### What is required
Find each line below containing the word "dpool" and copy it.

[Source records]
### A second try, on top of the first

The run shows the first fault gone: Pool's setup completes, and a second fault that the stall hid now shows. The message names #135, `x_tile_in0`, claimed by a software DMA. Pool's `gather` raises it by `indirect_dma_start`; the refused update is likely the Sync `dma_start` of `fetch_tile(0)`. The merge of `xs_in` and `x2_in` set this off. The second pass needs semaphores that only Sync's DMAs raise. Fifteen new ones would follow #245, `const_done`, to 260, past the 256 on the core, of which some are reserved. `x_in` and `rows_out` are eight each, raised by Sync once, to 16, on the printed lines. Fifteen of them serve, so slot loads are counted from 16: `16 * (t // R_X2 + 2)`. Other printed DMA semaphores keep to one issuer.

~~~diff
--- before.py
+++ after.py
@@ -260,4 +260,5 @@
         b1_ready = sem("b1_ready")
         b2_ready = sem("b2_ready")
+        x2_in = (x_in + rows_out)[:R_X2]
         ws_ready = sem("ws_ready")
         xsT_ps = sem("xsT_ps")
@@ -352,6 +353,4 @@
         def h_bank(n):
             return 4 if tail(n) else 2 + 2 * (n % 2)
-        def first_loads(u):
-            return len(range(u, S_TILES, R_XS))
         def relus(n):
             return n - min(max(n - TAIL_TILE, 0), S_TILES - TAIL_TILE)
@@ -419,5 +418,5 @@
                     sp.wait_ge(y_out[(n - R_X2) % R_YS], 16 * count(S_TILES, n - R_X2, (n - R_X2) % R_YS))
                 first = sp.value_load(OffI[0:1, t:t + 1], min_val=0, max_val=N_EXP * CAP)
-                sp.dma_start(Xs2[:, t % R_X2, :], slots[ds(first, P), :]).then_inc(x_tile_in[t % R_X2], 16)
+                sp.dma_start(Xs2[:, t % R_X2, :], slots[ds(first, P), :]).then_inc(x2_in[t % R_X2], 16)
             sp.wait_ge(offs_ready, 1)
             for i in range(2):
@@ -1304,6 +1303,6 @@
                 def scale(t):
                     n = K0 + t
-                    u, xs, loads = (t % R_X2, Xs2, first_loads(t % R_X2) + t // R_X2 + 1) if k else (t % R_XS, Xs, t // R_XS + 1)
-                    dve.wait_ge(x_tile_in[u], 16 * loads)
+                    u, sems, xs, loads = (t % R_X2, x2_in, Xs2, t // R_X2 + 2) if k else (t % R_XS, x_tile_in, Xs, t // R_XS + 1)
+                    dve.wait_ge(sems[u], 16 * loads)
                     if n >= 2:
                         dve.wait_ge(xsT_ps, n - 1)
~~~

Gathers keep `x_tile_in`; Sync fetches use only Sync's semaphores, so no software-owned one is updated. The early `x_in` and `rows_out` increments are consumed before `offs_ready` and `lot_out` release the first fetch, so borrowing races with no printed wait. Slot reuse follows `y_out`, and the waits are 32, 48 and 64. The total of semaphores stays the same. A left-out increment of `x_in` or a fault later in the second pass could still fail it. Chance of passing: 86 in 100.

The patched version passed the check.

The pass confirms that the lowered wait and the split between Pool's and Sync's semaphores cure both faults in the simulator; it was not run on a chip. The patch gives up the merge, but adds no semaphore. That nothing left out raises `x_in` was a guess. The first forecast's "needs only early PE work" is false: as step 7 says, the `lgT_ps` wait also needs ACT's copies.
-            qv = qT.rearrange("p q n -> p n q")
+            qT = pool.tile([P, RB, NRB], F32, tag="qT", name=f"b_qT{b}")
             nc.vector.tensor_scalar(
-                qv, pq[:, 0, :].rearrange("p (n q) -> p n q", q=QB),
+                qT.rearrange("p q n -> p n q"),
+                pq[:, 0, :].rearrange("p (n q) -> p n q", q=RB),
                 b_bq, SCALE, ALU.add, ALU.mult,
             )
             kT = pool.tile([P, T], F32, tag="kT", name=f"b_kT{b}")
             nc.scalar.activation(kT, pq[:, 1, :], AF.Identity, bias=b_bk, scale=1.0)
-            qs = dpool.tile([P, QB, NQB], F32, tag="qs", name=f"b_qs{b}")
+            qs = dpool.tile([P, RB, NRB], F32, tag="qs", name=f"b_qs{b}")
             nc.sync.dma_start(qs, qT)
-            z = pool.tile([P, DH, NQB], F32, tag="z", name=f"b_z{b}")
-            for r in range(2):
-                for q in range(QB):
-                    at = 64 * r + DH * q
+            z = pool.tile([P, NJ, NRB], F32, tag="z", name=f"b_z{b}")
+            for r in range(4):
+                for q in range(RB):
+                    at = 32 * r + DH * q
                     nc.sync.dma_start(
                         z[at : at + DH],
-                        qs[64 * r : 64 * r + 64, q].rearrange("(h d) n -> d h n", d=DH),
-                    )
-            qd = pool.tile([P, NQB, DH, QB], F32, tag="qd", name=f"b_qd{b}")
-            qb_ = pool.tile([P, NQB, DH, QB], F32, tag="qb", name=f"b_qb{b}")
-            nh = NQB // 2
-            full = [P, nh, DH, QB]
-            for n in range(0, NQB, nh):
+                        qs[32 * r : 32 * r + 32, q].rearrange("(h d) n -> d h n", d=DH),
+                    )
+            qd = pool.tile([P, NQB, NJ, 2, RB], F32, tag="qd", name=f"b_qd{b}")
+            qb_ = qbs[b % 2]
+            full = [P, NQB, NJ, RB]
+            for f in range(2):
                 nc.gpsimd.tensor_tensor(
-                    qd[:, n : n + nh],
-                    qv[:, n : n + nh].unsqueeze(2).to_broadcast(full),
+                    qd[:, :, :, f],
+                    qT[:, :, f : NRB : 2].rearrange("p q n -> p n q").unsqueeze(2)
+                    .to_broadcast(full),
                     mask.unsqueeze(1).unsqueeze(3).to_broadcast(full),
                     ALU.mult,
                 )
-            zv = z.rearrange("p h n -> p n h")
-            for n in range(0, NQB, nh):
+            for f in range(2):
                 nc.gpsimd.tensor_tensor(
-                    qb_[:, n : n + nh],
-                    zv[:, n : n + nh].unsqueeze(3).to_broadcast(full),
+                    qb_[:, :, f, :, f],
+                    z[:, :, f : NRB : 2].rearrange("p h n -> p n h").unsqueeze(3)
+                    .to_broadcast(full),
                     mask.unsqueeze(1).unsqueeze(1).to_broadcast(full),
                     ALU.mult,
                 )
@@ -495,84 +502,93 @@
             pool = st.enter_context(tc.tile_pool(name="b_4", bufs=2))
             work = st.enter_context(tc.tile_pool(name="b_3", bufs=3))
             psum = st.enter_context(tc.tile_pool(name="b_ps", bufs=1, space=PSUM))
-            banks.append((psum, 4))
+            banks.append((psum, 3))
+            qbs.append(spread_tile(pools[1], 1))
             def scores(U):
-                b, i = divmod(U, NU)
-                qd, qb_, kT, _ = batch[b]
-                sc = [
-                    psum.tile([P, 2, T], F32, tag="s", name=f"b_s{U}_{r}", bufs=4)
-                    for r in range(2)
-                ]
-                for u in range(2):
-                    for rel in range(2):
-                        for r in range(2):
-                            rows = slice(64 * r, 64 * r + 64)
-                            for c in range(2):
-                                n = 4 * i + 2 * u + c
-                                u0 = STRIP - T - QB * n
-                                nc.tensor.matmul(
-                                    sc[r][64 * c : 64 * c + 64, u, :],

### Result
-            qs = dpool.tile([P, QB, NQB], F32, tag="qs", name=f"b_qs{b}")
+            qs = dpool.tile([P, RB, NRB], F32, tag="qs", name=f"b_qs{b}")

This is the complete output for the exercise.